_Task item_
Include in the output exactly the lines from the opening of the data through the line containing "- ten fewer", and nothing more.

(Recorded data)

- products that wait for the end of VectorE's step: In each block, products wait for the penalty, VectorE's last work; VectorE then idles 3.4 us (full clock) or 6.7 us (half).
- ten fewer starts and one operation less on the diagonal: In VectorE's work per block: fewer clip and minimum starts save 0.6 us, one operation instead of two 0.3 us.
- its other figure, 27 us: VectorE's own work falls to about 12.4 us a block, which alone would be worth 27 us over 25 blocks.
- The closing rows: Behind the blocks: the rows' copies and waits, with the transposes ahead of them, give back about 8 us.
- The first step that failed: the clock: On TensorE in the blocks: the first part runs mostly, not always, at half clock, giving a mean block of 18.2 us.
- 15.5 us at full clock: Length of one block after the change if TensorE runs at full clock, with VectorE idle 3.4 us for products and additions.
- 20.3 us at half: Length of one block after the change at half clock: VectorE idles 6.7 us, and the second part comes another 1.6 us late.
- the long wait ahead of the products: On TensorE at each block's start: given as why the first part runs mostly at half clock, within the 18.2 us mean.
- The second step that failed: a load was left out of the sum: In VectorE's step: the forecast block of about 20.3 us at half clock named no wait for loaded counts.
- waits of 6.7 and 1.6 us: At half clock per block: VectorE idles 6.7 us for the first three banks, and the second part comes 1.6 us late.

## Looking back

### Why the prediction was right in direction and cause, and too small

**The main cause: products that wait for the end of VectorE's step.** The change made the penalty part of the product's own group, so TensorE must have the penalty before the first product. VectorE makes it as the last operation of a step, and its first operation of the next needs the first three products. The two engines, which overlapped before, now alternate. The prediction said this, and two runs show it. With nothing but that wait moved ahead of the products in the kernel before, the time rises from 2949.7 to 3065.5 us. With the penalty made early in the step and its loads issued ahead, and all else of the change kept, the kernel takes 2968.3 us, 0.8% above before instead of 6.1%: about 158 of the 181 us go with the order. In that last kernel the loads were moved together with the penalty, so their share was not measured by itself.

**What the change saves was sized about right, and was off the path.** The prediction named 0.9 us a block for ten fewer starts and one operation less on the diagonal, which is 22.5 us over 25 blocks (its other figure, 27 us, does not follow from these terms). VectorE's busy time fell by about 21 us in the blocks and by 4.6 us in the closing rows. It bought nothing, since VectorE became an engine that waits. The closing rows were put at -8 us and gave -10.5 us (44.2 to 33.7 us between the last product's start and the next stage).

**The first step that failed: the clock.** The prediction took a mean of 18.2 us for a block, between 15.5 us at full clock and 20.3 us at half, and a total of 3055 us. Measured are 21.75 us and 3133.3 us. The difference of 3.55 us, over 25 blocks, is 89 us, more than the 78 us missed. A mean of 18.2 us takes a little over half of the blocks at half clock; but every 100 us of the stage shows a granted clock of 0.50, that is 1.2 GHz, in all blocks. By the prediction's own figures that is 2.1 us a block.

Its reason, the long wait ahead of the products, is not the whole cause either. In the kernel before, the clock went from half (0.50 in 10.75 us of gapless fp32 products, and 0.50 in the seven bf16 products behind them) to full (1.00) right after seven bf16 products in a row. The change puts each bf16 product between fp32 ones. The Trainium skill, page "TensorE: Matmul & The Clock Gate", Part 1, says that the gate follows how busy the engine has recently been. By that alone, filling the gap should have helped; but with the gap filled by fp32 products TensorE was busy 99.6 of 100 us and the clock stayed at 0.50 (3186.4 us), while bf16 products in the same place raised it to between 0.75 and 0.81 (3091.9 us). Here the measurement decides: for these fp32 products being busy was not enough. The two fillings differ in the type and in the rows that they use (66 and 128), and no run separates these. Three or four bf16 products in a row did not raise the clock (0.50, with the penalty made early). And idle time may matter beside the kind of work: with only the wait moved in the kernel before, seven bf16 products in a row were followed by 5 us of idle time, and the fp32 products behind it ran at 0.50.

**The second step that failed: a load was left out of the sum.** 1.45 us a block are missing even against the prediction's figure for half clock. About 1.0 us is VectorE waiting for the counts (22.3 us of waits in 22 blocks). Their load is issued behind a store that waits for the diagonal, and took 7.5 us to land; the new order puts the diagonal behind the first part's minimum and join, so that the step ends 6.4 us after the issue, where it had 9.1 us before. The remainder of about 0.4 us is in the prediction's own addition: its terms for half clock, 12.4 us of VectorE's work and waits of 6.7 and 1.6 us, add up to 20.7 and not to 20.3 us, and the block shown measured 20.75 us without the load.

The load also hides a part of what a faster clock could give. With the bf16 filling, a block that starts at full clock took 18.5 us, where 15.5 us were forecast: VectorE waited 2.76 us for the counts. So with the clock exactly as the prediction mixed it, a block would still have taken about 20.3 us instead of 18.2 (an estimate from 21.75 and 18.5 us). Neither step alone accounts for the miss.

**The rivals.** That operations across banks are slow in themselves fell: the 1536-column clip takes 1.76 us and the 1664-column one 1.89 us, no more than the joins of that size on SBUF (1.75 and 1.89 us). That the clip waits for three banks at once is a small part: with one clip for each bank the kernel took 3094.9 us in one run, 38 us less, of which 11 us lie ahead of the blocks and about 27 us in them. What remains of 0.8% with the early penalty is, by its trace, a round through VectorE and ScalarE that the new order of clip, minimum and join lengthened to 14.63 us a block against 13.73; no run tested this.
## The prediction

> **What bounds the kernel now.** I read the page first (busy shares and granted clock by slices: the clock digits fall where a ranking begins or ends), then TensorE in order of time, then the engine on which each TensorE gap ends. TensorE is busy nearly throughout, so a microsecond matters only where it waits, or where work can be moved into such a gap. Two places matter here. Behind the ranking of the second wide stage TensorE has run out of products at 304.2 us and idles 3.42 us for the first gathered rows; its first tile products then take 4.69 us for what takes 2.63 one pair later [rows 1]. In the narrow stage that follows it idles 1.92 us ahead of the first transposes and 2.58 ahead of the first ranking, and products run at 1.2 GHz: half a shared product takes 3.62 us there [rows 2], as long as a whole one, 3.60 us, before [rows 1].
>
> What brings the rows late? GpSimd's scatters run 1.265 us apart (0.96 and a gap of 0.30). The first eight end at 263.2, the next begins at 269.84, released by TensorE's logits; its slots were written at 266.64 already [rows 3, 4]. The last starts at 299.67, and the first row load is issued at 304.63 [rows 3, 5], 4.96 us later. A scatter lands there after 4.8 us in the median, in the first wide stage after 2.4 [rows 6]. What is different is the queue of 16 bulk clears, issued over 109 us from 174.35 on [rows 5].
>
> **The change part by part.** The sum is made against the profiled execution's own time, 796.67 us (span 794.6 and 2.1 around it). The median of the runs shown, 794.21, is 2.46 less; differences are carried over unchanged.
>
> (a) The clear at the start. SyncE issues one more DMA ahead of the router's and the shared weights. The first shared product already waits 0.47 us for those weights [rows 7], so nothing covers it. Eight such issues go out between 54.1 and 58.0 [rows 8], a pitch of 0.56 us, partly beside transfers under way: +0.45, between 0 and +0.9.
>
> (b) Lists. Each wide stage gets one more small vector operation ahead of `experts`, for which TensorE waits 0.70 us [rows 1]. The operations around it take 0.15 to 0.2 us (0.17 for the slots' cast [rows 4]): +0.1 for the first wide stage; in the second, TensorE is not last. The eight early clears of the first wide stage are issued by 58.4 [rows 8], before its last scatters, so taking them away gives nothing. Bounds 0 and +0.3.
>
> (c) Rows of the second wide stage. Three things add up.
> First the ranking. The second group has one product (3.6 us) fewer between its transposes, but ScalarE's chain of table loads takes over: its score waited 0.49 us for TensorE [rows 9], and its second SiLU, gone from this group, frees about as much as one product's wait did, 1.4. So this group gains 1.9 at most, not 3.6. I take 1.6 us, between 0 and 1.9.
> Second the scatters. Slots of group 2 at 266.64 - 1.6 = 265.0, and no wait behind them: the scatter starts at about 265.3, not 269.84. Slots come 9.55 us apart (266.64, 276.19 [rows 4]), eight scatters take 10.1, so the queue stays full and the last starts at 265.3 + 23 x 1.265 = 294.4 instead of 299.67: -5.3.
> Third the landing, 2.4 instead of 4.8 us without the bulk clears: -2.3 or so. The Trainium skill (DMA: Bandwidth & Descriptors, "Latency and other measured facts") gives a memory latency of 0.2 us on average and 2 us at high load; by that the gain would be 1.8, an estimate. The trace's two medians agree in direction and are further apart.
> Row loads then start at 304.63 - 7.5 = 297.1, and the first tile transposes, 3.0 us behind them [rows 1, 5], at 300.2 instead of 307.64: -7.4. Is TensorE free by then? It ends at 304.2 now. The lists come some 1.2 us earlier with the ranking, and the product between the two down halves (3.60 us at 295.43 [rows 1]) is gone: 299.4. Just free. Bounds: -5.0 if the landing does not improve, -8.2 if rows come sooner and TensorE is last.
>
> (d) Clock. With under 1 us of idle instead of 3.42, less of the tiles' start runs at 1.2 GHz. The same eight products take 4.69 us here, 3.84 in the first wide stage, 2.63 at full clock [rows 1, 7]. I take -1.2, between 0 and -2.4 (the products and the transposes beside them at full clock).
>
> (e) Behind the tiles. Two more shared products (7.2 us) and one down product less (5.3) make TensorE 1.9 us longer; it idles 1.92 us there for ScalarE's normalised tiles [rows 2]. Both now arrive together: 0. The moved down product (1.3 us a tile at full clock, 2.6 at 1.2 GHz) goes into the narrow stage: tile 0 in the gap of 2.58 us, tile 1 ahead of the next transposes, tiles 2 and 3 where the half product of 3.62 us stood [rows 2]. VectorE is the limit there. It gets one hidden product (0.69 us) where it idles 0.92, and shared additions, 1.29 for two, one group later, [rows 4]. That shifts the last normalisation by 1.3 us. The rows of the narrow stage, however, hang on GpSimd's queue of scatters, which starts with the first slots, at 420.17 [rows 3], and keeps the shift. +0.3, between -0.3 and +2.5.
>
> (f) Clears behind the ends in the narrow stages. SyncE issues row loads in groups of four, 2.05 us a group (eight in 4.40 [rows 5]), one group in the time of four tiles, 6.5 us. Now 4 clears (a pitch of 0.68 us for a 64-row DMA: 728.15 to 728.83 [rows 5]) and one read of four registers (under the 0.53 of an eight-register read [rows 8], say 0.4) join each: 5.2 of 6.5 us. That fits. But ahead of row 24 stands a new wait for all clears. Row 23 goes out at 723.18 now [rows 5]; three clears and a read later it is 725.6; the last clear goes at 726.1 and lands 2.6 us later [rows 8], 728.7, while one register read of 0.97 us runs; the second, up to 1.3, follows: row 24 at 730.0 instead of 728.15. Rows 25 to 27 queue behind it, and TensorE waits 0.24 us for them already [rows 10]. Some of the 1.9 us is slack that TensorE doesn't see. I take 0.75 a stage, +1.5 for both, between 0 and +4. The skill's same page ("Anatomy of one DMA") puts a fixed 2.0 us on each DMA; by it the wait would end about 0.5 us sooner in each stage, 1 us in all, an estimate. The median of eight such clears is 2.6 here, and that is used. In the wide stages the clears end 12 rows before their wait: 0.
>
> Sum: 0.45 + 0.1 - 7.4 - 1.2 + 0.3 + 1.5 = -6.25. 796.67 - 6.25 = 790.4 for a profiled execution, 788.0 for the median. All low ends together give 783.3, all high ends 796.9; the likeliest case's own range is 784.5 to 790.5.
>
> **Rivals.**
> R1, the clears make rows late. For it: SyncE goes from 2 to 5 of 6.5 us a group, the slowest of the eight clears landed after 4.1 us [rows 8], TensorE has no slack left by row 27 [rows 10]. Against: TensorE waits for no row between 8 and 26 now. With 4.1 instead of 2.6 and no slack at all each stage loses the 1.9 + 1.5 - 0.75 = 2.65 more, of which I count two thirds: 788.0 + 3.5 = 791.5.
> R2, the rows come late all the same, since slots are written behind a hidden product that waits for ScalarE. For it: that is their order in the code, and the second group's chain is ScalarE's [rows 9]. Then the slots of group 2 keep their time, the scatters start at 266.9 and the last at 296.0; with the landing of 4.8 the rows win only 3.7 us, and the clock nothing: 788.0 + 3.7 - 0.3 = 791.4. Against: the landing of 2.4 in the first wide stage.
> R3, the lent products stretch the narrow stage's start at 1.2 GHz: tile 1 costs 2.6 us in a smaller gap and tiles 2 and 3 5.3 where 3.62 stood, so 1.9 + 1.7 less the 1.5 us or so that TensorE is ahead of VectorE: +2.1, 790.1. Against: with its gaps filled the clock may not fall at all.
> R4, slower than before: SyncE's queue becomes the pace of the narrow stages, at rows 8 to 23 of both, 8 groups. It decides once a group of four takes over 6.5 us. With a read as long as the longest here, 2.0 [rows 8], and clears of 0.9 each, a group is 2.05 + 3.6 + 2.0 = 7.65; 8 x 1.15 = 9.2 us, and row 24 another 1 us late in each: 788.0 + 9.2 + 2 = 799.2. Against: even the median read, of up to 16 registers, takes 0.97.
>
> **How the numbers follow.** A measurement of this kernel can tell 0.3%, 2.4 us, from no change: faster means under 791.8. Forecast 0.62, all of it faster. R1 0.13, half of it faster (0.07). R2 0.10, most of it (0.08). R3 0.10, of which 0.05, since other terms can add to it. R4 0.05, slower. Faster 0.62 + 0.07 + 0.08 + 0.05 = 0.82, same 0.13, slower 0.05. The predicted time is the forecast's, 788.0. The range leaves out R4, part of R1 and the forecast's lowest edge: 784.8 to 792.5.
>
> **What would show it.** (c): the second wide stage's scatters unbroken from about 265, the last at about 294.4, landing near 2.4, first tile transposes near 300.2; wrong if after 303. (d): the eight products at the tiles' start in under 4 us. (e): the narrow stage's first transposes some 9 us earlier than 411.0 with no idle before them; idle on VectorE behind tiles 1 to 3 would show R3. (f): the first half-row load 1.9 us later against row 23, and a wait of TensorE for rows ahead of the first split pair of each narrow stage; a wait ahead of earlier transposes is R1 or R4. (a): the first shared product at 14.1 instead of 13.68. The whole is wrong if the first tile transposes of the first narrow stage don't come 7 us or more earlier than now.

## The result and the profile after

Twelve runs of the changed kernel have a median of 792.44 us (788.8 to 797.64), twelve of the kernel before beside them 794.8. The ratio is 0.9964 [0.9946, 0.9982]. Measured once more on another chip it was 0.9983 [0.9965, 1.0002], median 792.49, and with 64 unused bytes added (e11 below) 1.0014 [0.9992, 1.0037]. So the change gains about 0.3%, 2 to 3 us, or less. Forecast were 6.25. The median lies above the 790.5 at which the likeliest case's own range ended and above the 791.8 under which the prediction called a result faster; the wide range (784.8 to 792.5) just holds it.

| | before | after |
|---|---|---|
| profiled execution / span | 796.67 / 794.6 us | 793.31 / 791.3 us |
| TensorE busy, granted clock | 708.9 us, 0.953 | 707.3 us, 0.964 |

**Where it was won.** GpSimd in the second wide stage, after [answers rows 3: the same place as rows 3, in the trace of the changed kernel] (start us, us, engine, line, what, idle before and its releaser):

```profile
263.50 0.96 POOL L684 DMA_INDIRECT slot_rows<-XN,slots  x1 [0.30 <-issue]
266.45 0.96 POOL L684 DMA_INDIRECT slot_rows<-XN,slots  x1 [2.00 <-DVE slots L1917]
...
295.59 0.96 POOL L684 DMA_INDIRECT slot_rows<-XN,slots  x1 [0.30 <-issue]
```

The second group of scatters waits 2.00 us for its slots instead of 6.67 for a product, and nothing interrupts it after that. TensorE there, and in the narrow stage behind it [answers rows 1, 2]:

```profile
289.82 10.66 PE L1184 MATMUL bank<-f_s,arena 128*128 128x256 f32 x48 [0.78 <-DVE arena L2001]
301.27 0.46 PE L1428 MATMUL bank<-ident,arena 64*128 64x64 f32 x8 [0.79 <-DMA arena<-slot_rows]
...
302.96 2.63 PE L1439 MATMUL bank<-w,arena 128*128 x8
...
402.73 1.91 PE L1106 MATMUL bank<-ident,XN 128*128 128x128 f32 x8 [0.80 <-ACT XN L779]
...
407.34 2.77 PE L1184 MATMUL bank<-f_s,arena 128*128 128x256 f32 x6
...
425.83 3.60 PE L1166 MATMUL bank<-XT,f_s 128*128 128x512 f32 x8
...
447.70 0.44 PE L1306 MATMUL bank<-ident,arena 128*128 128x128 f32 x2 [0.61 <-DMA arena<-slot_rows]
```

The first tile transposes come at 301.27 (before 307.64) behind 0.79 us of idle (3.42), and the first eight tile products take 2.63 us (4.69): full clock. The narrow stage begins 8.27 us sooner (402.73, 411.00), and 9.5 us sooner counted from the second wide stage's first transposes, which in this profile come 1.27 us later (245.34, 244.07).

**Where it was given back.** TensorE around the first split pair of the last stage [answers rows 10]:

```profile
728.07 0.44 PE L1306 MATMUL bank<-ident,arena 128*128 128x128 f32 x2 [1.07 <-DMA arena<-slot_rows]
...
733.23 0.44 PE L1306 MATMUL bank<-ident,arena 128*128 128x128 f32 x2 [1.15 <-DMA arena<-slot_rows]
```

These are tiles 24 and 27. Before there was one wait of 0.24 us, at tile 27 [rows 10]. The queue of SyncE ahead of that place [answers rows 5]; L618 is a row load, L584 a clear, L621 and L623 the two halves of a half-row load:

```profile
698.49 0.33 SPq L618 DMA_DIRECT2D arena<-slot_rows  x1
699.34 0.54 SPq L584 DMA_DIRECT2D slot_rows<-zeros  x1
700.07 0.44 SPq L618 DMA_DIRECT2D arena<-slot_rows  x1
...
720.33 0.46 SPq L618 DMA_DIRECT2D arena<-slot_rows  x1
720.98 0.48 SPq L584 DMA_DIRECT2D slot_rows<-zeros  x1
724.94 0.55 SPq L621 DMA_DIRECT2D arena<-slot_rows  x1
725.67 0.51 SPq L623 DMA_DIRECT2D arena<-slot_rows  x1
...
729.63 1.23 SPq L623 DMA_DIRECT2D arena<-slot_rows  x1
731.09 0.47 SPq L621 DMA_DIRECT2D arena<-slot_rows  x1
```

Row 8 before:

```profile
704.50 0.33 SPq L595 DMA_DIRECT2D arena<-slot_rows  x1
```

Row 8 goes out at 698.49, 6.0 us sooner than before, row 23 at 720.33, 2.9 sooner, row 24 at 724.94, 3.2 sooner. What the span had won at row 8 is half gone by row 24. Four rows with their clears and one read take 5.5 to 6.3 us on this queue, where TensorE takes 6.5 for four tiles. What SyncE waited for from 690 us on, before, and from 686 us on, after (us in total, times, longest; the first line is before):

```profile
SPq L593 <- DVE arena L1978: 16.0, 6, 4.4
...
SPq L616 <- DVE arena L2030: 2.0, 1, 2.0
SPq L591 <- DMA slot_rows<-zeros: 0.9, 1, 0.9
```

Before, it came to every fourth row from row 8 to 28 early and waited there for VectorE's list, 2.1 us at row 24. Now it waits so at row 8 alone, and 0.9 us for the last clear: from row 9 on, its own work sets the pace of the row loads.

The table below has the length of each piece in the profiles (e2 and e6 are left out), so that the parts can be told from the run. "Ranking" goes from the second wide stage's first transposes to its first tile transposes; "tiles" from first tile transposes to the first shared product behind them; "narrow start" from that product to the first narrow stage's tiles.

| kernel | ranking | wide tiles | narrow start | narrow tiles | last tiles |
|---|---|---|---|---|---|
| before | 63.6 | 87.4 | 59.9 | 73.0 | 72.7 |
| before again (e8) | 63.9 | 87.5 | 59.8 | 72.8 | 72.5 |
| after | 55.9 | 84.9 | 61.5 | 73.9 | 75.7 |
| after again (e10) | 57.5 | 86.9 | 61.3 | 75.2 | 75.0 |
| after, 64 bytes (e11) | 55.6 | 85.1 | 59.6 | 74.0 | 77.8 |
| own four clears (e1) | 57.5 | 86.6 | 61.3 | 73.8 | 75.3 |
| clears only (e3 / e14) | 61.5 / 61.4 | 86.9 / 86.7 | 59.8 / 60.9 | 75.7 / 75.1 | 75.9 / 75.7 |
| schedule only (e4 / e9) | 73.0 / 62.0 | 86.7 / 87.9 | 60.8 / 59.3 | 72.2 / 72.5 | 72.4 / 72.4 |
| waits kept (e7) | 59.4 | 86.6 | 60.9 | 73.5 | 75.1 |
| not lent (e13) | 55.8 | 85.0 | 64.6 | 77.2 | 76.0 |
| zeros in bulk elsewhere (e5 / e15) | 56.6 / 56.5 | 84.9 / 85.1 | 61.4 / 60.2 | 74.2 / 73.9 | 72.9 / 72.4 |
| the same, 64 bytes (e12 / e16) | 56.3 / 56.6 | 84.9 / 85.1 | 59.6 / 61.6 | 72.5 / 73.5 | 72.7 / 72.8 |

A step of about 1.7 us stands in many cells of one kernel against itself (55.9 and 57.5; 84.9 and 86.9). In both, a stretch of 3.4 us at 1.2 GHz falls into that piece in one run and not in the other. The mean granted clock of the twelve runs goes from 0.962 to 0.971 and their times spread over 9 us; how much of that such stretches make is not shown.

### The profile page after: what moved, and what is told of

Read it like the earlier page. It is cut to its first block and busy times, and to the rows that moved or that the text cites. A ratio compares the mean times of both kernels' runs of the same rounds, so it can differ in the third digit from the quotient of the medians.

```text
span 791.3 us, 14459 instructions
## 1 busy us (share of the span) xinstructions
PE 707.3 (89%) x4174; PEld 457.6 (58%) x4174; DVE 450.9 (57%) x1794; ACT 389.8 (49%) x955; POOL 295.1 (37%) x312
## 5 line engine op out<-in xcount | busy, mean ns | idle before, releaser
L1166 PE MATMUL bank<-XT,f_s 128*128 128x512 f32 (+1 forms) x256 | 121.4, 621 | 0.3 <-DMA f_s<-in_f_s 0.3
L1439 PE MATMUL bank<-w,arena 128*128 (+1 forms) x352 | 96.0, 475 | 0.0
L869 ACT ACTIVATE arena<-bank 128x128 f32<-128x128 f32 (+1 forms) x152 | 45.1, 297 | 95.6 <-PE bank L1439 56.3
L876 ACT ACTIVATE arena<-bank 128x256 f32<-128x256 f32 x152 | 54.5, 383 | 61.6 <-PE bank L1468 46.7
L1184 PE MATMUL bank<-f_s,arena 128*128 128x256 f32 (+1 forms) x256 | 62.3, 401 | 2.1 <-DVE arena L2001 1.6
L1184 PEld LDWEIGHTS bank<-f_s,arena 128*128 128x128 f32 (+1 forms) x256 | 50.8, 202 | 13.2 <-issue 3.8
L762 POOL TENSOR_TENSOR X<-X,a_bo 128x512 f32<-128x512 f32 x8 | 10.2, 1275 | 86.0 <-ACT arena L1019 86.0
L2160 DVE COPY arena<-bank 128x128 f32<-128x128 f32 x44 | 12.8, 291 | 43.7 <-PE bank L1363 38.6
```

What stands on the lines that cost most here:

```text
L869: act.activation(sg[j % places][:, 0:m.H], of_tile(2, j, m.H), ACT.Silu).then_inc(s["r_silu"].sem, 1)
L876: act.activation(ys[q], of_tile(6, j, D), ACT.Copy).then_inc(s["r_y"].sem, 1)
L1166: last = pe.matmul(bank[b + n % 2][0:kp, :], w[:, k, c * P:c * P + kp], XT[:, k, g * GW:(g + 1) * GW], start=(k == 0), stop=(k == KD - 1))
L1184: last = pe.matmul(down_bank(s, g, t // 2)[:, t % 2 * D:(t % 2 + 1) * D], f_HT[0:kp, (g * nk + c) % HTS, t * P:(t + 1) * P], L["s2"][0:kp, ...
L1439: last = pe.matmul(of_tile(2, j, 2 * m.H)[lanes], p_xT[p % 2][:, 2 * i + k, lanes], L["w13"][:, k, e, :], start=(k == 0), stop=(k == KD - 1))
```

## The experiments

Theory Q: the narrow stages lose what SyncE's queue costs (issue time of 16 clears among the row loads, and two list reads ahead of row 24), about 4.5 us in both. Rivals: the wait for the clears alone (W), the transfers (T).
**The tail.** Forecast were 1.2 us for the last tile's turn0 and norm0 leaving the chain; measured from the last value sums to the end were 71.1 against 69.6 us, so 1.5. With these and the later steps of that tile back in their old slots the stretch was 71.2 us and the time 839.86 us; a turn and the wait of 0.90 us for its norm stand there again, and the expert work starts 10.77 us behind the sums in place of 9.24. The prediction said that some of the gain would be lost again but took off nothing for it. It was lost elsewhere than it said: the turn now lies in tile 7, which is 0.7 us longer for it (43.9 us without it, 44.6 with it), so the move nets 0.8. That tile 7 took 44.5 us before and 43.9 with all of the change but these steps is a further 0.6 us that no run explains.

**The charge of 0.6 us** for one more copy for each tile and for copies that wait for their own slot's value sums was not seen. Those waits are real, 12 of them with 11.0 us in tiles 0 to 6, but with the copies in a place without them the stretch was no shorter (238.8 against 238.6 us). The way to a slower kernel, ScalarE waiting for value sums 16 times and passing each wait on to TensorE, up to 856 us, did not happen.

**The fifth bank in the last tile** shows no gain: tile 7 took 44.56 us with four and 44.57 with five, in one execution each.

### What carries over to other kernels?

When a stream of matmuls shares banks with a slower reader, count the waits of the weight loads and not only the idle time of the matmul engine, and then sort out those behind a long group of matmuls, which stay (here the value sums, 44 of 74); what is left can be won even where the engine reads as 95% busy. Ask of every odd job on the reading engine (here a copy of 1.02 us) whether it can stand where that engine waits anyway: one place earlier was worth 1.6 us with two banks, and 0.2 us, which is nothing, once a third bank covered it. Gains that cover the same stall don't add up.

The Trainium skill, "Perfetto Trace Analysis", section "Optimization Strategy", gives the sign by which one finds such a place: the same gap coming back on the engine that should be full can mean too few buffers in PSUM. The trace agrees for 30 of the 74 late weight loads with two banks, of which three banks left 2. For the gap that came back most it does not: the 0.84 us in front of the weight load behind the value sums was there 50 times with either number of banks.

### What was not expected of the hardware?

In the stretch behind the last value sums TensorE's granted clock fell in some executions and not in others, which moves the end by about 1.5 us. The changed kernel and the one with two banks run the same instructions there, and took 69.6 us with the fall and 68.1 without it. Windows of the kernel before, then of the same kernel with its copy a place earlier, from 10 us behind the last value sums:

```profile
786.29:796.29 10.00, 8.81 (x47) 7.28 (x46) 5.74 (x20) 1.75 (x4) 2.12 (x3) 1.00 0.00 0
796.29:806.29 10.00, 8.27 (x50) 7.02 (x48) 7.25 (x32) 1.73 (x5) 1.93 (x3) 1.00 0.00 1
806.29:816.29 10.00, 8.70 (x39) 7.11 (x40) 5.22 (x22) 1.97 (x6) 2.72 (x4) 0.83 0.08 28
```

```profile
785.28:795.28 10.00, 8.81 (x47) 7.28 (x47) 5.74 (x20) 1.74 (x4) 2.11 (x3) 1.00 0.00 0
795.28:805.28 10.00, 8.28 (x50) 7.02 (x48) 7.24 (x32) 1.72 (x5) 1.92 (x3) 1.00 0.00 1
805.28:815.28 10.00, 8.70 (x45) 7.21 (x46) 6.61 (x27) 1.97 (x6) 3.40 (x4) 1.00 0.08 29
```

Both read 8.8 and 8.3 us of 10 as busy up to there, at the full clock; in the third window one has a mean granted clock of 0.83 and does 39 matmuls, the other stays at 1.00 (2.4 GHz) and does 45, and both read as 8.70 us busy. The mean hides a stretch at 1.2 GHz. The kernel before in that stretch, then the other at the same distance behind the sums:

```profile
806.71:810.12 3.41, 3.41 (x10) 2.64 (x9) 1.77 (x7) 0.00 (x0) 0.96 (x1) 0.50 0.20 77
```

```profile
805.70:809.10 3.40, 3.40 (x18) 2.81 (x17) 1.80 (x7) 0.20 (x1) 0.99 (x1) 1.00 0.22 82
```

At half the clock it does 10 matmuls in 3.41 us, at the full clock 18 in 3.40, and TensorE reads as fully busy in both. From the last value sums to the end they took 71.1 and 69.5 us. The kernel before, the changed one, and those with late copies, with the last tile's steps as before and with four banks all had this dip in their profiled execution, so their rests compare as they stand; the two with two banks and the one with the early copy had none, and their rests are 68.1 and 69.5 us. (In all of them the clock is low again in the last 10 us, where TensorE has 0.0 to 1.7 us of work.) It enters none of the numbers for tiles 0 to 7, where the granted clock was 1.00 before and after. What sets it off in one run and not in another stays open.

_Solved problem_
- products that wait for the end of VectorE's step: In each block, products wait for the penalty, VectorE's last work; VectorE then idles 3.4 us (full clock) or 6.7 us (half).
- ten fewer starts and one operation less on the diagonal: In VectorE's work per block: fewer clip and minimum starts save 0.6 us, one operation instead of two 0.3 us.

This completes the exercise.